The U.S. Bureau of Labor Statistics released the most recent state and local employment numbers on Friday, July 21. These data show that as of June 2023, roughly 39 months after the pandemic began, private sector employment in D.C. is still very much in recovery.
In the last year, private sector employment has been growing at an annualized rate of 4.22 percent.1 This is a lower growth rate than the year before (5.54 percent), but still far above the pre-pandemic long term growth rate of just under 1.44 percent (measured for the 39 months—or about 3.5 years—preceding the pandemic). Despite this performance, the total private sector employment in D.C. still remains 23,000 below the pre-pandemic peak employment.
Recovery in the last year has been fueled mostly by hotels and restaurants.
The leisure and hospitality sector was hit the hardest, both immediately and during the first year of the pandemic. In March 2021, a year into the pandemic, employment in this sector was still stuck at 37,600—less than half of the pre-pandemic peak of 83,200. Since then, its rebound has been remarkable, with employment growing at an average annualized rate of 37.7 percent. There is still some more catching up to do, but leisure and hospitality remains the fastest-growing sector in the city.
Federal government employment in the District is in a steady-state decline.
In the past, the District has always been “recession-proof,” since it benefited from both increased federal spending and growing federal employment during downturns. During the Great Recession, for example, the District lost 3.5 percent of its private workforce from peak employment to the lowest level (a decline of 16,400). Yet during the same time, federal employment grew by nearly 10 percent (18,000).

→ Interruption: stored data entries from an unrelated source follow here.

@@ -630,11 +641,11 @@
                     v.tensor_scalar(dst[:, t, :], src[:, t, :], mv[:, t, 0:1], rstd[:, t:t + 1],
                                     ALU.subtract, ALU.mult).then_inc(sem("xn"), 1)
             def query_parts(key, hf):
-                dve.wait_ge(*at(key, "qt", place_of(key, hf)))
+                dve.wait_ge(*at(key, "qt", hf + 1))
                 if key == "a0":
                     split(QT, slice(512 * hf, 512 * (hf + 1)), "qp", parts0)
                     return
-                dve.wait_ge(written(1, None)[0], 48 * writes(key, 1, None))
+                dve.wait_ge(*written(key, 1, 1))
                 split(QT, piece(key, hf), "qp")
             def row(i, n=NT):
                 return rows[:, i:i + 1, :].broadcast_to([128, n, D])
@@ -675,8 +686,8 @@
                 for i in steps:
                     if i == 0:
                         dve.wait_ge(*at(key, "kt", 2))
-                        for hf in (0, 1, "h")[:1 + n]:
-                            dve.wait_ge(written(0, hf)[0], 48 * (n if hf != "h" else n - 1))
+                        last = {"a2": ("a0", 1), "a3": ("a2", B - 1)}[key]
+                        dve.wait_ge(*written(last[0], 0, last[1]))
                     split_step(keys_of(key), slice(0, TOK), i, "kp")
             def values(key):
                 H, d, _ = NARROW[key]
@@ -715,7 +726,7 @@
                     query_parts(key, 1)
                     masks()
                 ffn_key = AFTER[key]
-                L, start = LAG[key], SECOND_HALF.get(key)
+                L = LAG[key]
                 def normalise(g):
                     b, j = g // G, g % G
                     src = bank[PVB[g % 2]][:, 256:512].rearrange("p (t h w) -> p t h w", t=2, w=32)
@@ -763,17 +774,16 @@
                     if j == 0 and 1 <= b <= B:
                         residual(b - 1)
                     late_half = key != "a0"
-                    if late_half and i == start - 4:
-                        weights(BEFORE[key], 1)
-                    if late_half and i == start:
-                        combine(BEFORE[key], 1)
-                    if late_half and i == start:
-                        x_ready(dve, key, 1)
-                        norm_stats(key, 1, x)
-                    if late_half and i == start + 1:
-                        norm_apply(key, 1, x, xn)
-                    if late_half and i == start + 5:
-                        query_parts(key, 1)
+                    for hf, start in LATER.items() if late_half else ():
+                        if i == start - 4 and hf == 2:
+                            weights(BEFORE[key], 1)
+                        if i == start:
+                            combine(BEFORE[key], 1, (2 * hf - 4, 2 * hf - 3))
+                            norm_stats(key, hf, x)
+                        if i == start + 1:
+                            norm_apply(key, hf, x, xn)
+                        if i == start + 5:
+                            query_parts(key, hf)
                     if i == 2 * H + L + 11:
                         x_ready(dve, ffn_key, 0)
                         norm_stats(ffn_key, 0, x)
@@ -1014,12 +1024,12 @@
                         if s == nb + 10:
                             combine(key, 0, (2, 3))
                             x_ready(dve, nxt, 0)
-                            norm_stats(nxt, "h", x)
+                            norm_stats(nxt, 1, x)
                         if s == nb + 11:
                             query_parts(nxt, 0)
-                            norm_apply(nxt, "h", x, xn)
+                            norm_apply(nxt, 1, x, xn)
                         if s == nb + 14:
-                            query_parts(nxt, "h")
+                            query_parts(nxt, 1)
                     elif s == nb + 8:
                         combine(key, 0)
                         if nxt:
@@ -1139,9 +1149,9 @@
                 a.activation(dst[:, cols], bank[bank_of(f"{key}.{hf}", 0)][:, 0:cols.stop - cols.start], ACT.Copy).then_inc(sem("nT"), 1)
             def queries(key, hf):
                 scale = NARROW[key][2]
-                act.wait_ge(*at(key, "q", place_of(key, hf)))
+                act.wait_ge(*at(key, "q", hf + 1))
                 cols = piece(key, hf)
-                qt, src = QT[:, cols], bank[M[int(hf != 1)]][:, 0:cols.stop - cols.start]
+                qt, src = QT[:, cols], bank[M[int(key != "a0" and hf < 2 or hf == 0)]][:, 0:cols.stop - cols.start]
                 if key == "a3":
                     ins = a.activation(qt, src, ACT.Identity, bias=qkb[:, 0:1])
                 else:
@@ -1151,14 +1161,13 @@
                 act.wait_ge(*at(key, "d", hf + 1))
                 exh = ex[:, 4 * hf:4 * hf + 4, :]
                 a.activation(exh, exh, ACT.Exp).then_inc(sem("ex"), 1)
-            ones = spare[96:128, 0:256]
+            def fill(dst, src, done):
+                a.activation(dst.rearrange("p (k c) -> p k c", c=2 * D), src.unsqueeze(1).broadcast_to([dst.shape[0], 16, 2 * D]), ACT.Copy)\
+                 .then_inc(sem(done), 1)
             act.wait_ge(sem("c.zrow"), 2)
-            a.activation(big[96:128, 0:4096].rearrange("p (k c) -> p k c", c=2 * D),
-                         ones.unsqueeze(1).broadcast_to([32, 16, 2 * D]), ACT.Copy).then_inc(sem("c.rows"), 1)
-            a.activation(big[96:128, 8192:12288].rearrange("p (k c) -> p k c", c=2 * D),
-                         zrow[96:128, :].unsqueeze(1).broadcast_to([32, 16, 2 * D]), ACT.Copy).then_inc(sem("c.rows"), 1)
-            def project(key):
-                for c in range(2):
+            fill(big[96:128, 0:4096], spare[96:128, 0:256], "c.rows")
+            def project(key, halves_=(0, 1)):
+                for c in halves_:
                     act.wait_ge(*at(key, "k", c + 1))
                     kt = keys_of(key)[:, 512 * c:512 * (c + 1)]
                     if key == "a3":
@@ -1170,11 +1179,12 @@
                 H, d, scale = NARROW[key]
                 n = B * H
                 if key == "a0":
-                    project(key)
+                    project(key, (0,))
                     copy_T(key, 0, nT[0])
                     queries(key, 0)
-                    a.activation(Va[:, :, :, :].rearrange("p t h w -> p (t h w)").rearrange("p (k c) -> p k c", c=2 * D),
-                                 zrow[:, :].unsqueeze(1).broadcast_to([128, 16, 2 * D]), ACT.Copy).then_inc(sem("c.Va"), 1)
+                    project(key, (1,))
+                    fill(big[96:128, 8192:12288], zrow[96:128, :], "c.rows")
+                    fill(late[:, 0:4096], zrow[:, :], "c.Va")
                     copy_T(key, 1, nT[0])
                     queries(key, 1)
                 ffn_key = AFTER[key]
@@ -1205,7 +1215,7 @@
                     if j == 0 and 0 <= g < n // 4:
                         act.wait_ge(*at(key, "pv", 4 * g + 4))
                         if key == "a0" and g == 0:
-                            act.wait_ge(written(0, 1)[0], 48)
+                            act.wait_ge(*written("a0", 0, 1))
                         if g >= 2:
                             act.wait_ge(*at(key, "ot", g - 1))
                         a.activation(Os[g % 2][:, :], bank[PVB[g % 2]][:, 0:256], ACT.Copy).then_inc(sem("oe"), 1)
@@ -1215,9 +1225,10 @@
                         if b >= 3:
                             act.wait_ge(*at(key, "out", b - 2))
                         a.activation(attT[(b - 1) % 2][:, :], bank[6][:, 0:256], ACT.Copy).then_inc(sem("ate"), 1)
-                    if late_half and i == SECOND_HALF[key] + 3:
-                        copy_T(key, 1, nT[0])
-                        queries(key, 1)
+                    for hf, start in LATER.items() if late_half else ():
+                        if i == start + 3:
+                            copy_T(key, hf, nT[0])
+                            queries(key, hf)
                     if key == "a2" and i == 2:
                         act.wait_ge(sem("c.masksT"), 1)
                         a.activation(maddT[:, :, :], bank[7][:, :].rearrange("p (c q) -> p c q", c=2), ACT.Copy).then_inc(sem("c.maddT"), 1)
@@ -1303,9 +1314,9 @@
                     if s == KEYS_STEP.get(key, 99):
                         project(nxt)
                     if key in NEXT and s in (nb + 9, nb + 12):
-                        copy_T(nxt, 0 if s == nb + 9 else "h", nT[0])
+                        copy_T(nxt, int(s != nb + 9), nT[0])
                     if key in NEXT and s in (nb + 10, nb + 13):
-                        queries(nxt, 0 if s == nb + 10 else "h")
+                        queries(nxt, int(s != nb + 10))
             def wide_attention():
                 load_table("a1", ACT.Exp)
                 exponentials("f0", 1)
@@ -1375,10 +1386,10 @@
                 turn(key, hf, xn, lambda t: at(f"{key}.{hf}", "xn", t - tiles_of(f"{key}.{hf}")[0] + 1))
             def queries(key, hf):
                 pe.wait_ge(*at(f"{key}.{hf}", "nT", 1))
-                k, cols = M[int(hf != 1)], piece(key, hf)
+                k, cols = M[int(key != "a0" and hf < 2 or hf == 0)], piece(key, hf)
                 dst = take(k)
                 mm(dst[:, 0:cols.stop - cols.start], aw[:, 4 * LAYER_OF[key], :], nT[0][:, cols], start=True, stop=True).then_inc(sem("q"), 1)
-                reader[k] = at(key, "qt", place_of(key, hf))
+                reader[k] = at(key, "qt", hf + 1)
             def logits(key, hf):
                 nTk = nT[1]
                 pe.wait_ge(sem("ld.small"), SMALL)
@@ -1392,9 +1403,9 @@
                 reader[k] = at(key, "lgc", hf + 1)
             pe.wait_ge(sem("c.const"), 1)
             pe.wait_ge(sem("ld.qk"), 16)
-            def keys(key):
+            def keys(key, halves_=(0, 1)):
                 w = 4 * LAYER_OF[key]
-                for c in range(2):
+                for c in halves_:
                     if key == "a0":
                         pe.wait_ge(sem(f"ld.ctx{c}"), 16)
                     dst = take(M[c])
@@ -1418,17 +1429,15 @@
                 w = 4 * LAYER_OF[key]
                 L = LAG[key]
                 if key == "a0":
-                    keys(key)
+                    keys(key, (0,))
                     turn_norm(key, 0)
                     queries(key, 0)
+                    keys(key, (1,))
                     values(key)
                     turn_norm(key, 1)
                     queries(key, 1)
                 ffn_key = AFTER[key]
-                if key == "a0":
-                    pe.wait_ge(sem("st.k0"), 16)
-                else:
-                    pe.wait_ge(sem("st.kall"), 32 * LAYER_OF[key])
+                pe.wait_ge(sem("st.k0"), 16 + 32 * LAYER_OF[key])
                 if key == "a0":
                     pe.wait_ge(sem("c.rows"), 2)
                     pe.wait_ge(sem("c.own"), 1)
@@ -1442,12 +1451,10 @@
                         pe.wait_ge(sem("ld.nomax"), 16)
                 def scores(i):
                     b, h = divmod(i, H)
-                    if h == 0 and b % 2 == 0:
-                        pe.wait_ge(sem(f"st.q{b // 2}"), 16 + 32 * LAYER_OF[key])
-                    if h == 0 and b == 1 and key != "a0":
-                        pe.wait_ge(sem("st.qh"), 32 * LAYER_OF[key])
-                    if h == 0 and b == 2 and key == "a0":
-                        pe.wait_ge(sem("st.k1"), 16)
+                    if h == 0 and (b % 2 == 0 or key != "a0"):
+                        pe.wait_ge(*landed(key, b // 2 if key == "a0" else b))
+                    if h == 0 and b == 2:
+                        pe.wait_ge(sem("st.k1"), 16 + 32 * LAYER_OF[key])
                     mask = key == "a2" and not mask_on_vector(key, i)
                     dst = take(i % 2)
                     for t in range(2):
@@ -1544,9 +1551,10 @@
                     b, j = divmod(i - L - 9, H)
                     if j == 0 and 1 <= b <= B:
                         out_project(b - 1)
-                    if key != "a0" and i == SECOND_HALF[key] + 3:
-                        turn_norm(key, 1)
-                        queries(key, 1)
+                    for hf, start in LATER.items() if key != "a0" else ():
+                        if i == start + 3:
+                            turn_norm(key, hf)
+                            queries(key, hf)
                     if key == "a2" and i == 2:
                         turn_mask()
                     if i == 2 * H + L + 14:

The federal government is still the largest employer in the city, but with remote work as the main mode among many federal workers in the region, the change in federal employment is no longer a particularly relevant factor for recovery.
Employment in the professional, scientific, and technical sector—the second largest sector behind the federal government—is no longer growing in any meaningful way.

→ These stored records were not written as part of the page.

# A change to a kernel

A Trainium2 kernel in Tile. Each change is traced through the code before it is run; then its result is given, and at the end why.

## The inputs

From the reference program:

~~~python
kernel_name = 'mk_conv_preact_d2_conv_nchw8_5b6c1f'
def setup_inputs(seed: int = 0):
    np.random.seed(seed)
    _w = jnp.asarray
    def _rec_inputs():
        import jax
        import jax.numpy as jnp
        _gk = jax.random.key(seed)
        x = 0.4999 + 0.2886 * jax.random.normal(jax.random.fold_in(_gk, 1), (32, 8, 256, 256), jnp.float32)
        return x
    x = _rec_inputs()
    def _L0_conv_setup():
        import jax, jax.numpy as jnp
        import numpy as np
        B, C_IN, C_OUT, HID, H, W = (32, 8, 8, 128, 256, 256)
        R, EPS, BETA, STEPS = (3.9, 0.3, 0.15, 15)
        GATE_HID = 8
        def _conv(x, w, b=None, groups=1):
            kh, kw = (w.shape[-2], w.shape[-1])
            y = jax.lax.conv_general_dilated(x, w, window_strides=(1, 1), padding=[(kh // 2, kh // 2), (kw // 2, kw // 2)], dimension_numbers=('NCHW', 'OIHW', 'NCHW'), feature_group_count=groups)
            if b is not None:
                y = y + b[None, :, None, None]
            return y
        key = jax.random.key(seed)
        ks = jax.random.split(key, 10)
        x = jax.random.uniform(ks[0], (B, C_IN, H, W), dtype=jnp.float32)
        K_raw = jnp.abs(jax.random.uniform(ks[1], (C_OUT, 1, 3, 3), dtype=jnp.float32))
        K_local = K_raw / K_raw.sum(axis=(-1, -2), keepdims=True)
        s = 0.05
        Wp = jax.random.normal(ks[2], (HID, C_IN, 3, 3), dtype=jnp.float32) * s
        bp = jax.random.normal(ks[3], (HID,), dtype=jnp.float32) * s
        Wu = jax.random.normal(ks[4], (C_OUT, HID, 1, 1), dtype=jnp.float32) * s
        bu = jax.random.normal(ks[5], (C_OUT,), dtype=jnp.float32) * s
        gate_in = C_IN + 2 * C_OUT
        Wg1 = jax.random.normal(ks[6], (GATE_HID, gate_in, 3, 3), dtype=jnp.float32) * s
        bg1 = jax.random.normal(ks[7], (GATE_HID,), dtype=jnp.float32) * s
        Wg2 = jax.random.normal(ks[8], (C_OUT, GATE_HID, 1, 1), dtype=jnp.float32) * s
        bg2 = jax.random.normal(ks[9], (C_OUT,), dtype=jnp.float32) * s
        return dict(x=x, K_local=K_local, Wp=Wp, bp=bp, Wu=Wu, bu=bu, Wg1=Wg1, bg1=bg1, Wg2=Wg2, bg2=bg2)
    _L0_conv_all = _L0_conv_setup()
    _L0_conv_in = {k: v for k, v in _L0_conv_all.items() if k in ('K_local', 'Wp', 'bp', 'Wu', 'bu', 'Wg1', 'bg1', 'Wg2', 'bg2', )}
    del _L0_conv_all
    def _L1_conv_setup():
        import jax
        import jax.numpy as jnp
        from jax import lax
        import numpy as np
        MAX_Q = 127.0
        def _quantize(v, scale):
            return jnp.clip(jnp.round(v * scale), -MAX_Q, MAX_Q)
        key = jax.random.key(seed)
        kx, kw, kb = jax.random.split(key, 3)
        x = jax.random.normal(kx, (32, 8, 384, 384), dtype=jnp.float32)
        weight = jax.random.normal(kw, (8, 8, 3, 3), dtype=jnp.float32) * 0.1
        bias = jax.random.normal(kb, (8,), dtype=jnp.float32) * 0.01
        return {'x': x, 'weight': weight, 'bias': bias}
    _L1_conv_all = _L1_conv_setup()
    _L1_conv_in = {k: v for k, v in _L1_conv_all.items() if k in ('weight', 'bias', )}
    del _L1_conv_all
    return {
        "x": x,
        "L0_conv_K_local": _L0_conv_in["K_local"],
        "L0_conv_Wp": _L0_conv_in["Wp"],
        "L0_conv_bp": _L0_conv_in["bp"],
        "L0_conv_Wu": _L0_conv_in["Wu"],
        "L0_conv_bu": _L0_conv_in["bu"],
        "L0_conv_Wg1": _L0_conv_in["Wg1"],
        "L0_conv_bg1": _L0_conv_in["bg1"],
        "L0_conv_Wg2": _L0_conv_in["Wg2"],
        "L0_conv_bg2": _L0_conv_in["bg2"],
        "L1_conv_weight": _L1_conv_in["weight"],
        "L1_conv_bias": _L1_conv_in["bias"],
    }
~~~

During the pandemic, this sector did not experience deep declines, and it more than made up for the 1,700 jobs it lost in the first year of the pandemic. But growth in the last year averaged at an annualized rate of 1.60 percent, which is below its long-term growth rate of 1.96 percent prior to the pandemic. In fact, in the last six months, this sector barely grew at 0.5 percent, adding only 700 jobs. Such a low rate is not common in D.C. outside of recessions. Looking at data from 2000, I found only two other six-month periods when employment in professional, scientific, and technical sector grew below half an annualized rate below percent (in 2006 and 2014).

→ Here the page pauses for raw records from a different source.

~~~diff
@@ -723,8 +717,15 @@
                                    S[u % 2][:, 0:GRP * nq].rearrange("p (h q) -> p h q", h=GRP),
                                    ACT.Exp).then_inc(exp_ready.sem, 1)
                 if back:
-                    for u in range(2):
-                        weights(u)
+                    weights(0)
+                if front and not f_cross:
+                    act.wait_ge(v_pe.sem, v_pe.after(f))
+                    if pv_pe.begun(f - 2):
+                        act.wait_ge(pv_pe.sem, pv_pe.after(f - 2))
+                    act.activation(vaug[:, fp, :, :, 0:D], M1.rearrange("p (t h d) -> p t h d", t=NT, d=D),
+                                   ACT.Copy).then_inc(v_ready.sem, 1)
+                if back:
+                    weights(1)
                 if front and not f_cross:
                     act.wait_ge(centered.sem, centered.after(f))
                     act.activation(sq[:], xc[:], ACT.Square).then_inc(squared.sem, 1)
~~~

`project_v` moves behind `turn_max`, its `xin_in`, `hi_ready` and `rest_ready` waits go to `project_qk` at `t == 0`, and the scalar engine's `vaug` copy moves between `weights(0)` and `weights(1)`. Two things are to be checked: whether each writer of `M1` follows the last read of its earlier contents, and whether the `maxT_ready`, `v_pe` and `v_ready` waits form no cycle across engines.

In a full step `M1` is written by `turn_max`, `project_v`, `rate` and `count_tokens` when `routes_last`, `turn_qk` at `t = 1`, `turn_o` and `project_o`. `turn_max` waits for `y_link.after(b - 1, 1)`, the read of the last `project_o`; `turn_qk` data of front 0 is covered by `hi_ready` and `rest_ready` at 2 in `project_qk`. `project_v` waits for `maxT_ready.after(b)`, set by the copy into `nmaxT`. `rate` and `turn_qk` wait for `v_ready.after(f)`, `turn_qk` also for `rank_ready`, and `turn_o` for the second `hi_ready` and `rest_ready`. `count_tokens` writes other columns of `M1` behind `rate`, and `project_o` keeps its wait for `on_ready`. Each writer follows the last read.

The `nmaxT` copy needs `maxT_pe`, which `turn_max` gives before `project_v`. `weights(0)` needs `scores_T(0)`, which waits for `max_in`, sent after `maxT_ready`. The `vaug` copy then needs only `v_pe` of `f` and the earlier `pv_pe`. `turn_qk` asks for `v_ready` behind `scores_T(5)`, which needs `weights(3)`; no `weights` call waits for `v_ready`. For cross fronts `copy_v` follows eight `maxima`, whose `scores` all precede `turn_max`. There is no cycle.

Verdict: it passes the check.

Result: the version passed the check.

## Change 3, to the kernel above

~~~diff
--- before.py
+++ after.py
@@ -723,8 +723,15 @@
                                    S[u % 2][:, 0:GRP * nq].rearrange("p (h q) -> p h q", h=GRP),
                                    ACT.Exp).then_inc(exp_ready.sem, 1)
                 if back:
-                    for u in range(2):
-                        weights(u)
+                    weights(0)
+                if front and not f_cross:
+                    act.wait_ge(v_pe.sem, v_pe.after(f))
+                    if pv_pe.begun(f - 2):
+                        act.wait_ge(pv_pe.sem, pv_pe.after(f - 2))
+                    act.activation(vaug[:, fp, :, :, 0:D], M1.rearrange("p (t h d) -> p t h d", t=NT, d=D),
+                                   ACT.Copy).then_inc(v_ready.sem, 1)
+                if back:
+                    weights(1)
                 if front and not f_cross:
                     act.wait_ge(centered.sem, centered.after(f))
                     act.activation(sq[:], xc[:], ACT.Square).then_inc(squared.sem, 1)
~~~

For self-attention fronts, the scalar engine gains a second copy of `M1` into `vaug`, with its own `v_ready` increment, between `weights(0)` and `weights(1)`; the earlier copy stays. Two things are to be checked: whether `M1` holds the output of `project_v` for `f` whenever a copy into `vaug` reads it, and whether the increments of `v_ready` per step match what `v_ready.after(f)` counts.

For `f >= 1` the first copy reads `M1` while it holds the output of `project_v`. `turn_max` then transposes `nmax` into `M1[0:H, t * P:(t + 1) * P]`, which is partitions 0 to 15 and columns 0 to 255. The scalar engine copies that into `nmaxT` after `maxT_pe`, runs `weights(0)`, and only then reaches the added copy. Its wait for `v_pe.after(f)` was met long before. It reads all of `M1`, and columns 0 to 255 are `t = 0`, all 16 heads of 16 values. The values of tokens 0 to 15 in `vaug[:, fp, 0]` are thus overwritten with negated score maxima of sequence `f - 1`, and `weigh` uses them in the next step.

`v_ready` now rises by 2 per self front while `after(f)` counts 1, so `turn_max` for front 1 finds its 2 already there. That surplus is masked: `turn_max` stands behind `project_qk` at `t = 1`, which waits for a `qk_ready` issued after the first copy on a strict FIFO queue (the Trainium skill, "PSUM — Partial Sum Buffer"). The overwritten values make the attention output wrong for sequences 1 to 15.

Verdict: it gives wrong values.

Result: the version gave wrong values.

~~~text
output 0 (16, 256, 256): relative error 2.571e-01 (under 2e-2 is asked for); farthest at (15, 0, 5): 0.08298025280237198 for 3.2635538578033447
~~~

Interestingly, this seems to be the case for the entire Washington metro region. Prior to the pandemic, professional, scientific, and technical jobs were growing at 1.97 percent in the Washington metro region. Since April 2020, the annualized growth rate was 1.19 percent—below the pre-pandemic growth. But in the last six months, employment in this sector remained virtually flat. This is surprising given the prominence of news on the growth of processional, scientific, and technical sector in Northern Virginia, driven by investments by companies like Amazon. County level data are available only through the end of 2022, and only annually, but it shows that employment in the professional, scientific, and technical sector declined from 2021 to 2022 in Arlington and grew by only half a percent in Fairfax.2
All other large sectors continue to recover, but still have a bit to catch up.
Health and education, which collectively constitute the second largest private employment source in D.C., are still 5 percent below pre-pandemic peak levels, and other services, which is largely comprised of personal services, is 11 percent below. This is where the rest of the region looks different. Across the entire metro area, employment in health and education has completely caught up with pre-pandemic employment peak. While other services sector is still running behind regionally, it has recovered 94 percent of its pre-pandemic employment compared to 89 percent in D.C.3
Endnotes
- This is the average of the 12-month growth rate BLS publishes for each month.
- Through 2022, Arlington lost 1,200 jobs in this sector and Fairfax added only about 650 new jobs. It is important to note that monthly jobs data are collected through a survey of employers, where county level data, from the Quarterly Census of Employment and Wages, is based on administrative reports filed by employers. The two data sources track slightly different groups, but the Bureau of Labor Statistics revises the monthly numbers once a year to reconcile them with administrative data.
- These data are not seasonally adjusted, so I am comparing here 3-month moving averages.